[Start of Attachment]

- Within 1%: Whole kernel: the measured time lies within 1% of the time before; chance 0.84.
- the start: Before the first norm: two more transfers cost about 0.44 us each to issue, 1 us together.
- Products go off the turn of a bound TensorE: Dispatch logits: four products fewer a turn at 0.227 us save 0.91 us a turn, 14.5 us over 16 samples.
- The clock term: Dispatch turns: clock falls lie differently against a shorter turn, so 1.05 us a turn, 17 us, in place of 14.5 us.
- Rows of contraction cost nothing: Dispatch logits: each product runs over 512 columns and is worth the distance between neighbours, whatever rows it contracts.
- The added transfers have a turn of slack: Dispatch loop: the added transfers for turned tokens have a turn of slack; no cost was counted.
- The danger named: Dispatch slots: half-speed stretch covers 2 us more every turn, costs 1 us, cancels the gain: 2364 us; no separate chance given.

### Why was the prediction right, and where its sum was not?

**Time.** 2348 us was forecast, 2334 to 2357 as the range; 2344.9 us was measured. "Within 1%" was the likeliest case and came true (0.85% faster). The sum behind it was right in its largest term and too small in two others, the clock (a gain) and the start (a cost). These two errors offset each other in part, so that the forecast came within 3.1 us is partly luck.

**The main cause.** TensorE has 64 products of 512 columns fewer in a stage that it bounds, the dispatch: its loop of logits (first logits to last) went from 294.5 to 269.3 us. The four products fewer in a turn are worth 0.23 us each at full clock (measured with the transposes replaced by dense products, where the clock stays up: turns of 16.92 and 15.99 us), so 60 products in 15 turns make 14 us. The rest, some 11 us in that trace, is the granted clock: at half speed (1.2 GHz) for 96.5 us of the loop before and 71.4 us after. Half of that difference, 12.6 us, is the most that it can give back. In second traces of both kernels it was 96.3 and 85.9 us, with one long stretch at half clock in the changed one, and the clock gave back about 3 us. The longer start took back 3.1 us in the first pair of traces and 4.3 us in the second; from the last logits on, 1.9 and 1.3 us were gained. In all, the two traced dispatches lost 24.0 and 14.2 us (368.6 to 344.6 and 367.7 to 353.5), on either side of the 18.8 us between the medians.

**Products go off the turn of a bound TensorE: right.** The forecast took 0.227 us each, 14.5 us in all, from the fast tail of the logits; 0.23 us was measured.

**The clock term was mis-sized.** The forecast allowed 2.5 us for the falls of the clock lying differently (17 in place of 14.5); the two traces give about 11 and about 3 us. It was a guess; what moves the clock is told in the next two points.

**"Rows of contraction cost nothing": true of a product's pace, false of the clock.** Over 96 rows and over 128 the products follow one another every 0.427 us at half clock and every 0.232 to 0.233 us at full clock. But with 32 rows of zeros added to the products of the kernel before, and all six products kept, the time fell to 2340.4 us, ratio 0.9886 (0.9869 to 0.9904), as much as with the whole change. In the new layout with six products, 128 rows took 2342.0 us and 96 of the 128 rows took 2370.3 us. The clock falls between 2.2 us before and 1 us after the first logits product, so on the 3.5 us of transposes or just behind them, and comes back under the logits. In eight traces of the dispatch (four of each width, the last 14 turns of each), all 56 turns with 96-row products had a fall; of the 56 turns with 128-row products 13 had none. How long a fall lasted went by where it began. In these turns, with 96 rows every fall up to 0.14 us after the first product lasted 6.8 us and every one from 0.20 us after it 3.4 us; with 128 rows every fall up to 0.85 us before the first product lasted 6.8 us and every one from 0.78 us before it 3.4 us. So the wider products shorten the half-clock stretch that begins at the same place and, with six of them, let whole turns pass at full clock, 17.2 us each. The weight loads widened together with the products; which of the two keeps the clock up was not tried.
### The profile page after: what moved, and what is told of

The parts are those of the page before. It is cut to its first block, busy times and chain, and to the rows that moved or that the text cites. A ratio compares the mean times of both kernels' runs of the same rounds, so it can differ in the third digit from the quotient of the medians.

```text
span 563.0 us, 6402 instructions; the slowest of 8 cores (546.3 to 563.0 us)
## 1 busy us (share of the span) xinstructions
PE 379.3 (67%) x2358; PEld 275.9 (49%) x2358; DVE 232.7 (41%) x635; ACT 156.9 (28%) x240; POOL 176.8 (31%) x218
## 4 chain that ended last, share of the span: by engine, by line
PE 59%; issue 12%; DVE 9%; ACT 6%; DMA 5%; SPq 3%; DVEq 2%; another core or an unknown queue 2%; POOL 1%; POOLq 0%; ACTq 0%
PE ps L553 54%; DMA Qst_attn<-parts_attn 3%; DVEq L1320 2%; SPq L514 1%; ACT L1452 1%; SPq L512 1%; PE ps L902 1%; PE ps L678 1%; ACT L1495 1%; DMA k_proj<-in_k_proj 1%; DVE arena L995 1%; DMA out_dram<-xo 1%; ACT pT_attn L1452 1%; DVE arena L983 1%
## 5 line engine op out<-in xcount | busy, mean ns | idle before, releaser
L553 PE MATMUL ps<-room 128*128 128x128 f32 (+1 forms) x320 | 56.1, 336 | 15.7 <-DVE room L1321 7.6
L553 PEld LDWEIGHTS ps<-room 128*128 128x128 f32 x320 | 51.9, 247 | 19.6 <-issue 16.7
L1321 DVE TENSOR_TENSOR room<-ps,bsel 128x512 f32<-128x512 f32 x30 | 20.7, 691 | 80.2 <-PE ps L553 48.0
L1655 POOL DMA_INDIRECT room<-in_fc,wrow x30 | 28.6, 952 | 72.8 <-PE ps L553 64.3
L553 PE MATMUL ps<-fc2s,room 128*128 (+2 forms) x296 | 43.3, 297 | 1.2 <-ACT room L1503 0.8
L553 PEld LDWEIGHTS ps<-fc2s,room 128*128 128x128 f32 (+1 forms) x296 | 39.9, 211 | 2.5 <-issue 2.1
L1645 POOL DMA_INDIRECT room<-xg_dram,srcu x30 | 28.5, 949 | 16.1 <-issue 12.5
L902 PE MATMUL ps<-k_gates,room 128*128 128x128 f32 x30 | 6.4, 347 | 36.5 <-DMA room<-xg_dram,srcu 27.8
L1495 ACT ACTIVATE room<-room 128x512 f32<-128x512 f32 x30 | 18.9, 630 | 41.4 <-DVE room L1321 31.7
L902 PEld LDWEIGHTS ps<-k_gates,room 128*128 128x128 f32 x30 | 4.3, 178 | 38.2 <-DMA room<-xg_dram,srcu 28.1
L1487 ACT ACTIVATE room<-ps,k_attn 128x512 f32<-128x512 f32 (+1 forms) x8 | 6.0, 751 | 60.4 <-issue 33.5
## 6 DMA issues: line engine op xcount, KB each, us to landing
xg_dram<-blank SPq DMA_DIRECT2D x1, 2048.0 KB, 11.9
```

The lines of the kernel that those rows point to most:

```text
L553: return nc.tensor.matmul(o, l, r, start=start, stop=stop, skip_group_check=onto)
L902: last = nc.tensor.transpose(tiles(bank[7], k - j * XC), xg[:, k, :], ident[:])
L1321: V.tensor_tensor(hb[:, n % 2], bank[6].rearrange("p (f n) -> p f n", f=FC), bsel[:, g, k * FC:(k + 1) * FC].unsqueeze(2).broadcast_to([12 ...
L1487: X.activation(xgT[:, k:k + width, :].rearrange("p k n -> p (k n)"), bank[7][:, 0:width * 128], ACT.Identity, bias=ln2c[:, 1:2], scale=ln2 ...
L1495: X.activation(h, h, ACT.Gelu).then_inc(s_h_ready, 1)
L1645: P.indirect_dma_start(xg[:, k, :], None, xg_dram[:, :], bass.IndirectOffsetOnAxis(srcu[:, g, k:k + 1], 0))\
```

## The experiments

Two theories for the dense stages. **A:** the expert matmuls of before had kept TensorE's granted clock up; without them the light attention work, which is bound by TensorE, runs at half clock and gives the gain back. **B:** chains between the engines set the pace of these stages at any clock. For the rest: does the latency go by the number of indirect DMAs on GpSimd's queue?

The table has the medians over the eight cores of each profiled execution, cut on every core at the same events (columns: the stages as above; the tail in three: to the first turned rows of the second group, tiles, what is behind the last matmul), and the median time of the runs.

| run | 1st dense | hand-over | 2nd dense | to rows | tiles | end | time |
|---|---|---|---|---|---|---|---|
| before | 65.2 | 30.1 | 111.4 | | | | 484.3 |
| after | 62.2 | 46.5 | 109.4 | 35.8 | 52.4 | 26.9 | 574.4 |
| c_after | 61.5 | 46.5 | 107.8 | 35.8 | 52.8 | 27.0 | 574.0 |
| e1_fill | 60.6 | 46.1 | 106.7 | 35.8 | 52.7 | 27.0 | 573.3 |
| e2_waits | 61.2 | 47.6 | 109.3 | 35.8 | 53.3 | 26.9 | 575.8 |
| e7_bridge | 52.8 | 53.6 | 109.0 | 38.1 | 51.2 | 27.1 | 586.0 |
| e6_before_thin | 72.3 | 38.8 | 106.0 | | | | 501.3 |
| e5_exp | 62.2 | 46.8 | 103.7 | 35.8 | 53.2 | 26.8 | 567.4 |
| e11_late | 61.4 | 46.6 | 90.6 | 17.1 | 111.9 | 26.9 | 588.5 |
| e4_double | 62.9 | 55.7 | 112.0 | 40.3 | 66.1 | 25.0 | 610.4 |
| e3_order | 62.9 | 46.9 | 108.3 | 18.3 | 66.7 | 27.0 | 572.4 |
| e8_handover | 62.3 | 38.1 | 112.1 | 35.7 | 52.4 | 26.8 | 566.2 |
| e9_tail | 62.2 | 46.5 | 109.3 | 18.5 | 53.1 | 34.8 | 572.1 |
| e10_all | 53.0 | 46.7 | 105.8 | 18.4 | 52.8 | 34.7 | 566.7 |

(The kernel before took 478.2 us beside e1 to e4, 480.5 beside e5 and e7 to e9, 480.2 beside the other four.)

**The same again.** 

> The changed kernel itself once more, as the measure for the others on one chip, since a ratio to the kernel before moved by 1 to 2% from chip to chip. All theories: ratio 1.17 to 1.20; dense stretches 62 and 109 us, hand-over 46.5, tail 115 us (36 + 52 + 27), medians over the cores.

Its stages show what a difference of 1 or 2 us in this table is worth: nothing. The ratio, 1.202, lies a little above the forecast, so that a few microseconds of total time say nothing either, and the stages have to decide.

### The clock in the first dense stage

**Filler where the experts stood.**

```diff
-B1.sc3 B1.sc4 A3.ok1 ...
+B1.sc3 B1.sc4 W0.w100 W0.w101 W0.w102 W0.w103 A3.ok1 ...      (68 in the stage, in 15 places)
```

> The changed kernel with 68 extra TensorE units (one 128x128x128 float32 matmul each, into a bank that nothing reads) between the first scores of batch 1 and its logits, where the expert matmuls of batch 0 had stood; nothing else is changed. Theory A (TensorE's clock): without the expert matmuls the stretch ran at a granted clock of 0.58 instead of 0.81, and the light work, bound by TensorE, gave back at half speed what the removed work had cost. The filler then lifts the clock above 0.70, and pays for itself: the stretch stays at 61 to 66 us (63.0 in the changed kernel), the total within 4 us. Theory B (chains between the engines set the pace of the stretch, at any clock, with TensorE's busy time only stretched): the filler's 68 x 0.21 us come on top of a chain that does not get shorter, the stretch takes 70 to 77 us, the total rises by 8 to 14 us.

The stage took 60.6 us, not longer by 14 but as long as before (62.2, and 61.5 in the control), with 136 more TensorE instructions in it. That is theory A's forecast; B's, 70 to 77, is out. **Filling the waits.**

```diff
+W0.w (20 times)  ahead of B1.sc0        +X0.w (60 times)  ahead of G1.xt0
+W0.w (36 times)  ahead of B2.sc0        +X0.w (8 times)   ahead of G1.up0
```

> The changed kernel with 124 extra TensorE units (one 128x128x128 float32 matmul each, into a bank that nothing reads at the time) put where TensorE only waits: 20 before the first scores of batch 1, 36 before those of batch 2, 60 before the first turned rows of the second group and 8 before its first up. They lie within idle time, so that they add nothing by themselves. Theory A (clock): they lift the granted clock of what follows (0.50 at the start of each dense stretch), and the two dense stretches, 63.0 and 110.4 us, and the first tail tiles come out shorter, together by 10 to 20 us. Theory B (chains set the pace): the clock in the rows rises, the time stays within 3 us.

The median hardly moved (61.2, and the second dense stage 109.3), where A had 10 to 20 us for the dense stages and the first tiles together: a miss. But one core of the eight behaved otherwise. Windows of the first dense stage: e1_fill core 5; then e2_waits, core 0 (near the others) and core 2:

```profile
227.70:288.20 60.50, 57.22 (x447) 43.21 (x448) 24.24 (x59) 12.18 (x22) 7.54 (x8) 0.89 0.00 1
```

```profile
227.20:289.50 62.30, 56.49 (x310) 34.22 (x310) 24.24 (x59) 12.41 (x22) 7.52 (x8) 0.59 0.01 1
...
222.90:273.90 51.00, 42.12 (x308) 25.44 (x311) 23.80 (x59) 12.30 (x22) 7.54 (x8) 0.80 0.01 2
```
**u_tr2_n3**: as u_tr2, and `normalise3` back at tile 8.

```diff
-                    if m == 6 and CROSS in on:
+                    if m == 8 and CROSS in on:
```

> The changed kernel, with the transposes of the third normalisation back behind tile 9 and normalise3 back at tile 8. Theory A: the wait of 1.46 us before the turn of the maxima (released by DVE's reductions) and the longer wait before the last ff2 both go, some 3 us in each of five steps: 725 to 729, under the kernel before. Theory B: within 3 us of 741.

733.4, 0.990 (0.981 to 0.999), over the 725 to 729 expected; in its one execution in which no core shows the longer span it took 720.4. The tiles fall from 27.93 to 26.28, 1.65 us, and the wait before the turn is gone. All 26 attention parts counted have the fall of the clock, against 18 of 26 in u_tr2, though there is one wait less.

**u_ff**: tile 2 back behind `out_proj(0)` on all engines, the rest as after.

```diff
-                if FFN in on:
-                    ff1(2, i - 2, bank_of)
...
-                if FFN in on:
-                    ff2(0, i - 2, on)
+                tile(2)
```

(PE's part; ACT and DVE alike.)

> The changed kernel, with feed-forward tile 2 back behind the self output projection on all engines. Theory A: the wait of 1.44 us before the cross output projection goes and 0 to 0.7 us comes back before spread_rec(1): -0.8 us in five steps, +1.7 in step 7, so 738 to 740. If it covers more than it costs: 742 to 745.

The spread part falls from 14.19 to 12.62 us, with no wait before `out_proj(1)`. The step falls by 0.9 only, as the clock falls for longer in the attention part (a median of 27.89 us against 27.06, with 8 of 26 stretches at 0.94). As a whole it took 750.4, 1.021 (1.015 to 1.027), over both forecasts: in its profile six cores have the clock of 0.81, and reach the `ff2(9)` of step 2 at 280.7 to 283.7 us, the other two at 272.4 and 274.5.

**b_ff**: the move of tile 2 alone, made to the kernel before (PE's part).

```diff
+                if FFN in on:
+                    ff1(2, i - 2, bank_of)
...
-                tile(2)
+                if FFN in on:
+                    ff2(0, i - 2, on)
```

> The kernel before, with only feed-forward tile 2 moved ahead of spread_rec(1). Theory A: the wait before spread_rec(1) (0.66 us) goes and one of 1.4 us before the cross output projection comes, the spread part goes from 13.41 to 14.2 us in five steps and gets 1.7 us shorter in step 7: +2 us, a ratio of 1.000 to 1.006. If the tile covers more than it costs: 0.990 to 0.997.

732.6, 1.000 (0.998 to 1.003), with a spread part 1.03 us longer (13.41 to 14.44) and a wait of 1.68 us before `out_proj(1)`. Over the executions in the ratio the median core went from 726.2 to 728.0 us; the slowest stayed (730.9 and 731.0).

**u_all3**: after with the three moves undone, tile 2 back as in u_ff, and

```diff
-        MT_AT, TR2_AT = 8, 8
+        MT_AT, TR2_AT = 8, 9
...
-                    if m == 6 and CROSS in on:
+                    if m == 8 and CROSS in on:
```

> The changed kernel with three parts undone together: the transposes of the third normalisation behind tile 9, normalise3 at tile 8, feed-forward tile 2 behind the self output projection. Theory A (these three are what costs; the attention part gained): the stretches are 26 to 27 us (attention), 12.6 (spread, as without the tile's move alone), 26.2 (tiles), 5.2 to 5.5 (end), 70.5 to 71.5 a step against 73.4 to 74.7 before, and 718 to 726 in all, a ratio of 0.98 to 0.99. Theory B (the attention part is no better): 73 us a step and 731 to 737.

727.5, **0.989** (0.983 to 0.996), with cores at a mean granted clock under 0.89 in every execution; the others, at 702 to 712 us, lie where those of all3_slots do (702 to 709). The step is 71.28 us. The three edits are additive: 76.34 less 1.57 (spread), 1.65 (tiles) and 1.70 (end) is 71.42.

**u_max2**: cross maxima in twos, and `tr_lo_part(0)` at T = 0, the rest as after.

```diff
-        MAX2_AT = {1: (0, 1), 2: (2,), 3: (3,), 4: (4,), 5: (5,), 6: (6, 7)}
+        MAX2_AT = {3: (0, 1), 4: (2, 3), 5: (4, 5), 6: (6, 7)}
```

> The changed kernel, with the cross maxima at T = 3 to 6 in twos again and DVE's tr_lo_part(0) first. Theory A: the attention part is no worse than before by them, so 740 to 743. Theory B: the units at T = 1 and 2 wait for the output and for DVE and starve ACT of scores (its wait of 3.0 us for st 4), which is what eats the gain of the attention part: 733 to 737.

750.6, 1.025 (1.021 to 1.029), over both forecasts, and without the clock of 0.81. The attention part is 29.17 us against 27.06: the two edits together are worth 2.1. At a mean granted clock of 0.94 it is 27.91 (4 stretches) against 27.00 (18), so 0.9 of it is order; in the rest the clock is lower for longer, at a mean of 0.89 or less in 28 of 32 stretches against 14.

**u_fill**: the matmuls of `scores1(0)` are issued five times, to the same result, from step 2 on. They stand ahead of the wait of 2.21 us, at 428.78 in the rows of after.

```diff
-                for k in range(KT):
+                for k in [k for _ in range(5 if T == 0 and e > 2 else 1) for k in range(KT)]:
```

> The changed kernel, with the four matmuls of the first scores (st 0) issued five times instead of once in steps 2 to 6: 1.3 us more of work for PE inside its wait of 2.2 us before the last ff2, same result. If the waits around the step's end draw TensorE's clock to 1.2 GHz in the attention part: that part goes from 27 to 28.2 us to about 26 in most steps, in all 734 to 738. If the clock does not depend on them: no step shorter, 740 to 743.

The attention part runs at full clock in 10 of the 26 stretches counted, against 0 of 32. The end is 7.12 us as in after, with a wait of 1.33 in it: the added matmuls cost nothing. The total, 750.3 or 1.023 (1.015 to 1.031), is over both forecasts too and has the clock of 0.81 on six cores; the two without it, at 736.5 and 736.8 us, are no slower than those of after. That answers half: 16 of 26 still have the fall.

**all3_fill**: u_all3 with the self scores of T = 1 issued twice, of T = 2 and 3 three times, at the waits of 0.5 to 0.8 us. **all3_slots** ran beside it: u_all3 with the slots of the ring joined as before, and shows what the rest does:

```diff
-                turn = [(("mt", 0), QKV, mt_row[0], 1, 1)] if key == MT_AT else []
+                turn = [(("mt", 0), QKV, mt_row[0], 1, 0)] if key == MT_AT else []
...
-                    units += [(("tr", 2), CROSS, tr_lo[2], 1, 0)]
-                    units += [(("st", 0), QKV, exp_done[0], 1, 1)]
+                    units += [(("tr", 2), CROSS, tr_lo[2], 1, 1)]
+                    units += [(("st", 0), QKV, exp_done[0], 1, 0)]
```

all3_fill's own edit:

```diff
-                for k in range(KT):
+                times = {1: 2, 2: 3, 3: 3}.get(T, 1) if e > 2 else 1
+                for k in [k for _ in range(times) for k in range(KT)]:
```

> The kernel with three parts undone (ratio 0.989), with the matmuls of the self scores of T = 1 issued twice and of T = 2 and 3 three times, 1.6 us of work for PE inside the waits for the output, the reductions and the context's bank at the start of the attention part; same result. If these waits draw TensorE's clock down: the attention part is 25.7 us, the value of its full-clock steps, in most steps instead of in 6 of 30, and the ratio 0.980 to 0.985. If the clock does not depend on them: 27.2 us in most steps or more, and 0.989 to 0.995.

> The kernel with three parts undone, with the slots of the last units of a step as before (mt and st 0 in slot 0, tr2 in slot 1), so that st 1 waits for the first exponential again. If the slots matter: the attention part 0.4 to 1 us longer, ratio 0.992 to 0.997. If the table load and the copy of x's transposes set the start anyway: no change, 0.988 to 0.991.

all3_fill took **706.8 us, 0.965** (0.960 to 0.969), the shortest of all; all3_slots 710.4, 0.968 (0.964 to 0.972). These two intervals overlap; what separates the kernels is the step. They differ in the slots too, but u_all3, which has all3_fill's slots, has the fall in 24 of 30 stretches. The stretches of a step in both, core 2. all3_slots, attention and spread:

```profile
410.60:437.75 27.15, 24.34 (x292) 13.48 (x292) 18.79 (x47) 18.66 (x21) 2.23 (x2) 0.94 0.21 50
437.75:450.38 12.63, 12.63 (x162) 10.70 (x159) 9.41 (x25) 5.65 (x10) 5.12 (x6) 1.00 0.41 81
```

[End of Attachment]

> Requirement
Search the entries for the word "rearrange" and copy every line that has it.

> Answer for the task
L1321: V.tensor_tensor(hb[:, n % 2], bank[6].rearrange("p (f n) -> p f n", f=FC), bsel[:, g, k * FC:(k + 1) * FC].unsqueeze(2).broadcast_to([12 ...
L1487: X.activation(xgT[:, k:k + width, :].rearrange("p k n -> p (k n)"), bank[7][:, 0:width * 128], ACT.Identity, bias=ln2c[:, 1:2], scale=ln2 ...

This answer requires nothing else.